America loves to flatten the immigrant experience into neat, easily digestible narratives. Asian immigrant stories in particular often follow a familiar arc of tragedy, trauma, and ultimately triumph. There is a tremendous amount of loss and sacrifice there– every immigrant family I know has immense tragedy lurking in the background. It’s built-in. If you came from Asia in the middle part of the 20th century, it’s basically guaranteed that you’ve been through some unspeakably horrific shit. But as an American-born, mixed-race Korean American, that’s not my story to tell.

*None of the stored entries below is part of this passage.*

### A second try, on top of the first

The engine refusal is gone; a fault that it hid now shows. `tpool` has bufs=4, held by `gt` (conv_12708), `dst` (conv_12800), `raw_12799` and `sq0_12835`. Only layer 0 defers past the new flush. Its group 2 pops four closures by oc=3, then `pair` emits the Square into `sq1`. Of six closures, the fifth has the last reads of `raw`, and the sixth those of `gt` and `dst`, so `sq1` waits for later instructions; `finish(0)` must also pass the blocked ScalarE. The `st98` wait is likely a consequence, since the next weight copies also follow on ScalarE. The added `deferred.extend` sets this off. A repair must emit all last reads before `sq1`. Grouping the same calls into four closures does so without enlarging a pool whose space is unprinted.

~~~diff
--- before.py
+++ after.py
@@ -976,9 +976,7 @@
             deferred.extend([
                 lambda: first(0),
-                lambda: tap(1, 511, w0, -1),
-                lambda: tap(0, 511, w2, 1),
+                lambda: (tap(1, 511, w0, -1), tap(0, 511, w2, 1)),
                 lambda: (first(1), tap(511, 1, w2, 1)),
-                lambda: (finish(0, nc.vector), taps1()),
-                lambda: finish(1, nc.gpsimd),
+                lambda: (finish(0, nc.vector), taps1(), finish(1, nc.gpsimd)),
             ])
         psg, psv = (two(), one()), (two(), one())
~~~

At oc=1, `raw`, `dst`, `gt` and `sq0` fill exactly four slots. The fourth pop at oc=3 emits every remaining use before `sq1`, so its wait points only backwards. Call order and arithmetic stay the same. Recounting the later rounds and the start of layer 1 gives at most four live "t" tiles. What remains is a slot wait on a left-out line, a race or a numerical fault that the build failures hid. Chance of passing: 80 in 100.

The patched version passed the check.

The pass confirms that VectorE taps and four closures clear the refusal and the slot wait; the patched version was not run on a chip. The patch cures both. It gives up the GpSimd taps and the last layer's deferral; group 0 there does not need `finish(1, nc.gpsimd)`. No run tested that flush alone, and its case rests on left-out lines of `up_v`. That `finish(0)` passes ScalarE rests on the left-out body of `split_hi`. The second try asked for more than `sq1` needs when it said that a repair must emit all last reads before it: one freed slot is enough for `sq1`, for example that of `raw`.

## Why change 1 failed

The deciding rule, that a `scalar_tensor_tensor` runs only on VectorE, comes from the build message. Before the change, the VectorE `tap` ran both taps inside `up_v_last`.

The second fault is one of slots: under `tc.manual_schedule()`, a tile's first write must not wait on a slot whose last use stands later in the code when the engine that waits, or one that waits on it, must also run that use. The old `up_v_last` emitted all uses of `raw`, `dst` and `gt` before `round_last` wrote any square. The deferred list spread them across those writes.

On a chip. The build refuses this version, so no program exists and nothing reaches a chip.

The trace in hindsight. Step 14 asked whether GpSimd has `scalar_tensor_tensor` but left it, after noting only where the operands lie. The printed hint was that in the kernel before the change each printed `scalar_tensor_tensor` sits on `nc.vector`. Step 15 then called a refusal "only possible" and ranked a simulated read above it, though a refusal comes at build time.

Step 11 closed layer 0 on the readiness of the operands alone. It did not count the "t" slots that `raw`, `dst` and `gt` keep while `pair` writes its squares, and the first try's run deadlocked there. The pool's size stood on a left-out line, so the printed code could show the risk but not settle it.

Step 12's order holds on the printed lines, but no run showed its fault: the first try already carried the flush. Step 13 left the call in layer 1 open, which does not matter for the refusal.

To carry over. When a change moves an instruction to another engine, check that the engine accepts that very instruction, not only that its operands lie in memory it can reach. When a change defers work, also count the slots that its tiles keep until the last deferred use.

I want to tell the story of growing up with those kinds of stories, and what it feels like to be loved by someone who has suffered more than the usual amount, yet doesn’t frame their own life in those terms.


AM: “Handprint” is about a mother passing on culinary knowledge to her daughter and (aptly for the Pizza Prize) I think food can be a big part of how we talk about inheritance. How did you go about navigating intergenerational love and knowledge in such a small amount of space?


LS: As much as I love long, lyrical family epics—Look Homeward, Angel is one of the books that cemented my determination to become a writer—I believe that my strongest work comes in the smallest package possible. In the words of Strunk and White: Omit needless words.


“Handprint” started out perhaps twice as long, and then I cut away at it and rewrote it until I had what I believe is the shortest version of itself that still makes sense. Much like a good dumpling, it’s meaty and compact. There’s a lot going on there—you discover that you’re not just dealing with a Korean immigrant, but a Chinese Korean family that chose to preserve and pass down a Chinese recipe while living first in Korea and then in America. What kind of grit and determination does it take to preserve a foreign family tradition through Japanese colonization, through intermarriage, through emigration? And then how many lean years and myriad little indignities are suggested by the mother’s decades of salon labor? I hope all of that tension bleeds through, though little of it is made explicit.


This method of chiseling away until I’m left with only the essential story requires a lot of trust in the reader. I used to make the mistake of trying to explain, to justify myself to the reader. Now I trust that if I provide the scaffolding–in this case, a narrative dumpling recipe—and fill it with key details, a reader will experience the emotional response I was attempting to elicit. At least, I hope so.


AM: For your day job, you’re an editor at the National Academy of Sciences. I imagine that’s a very different kind of writing practice, but how does your job influence your creative work?


LS: My job doesn’t involve a lot of writing, unless you count infinite emails and like, performance reviews. I’m an assistant managing editor, which means I manage a team of editorial staff who facilitate the peer review process for the high-impact, multidisciplinary science journal the Proceedings of the National Academy of Sciences. I fell into the industry of scholarly publishing several years ago, thinking that I would pivot to book publishing, but along the way, I got swept up into the world of peer-reviewed journals and now I’m stuck—turns out I care deeply about the many super nerdy, super niche problems and crises in the world of science publishing.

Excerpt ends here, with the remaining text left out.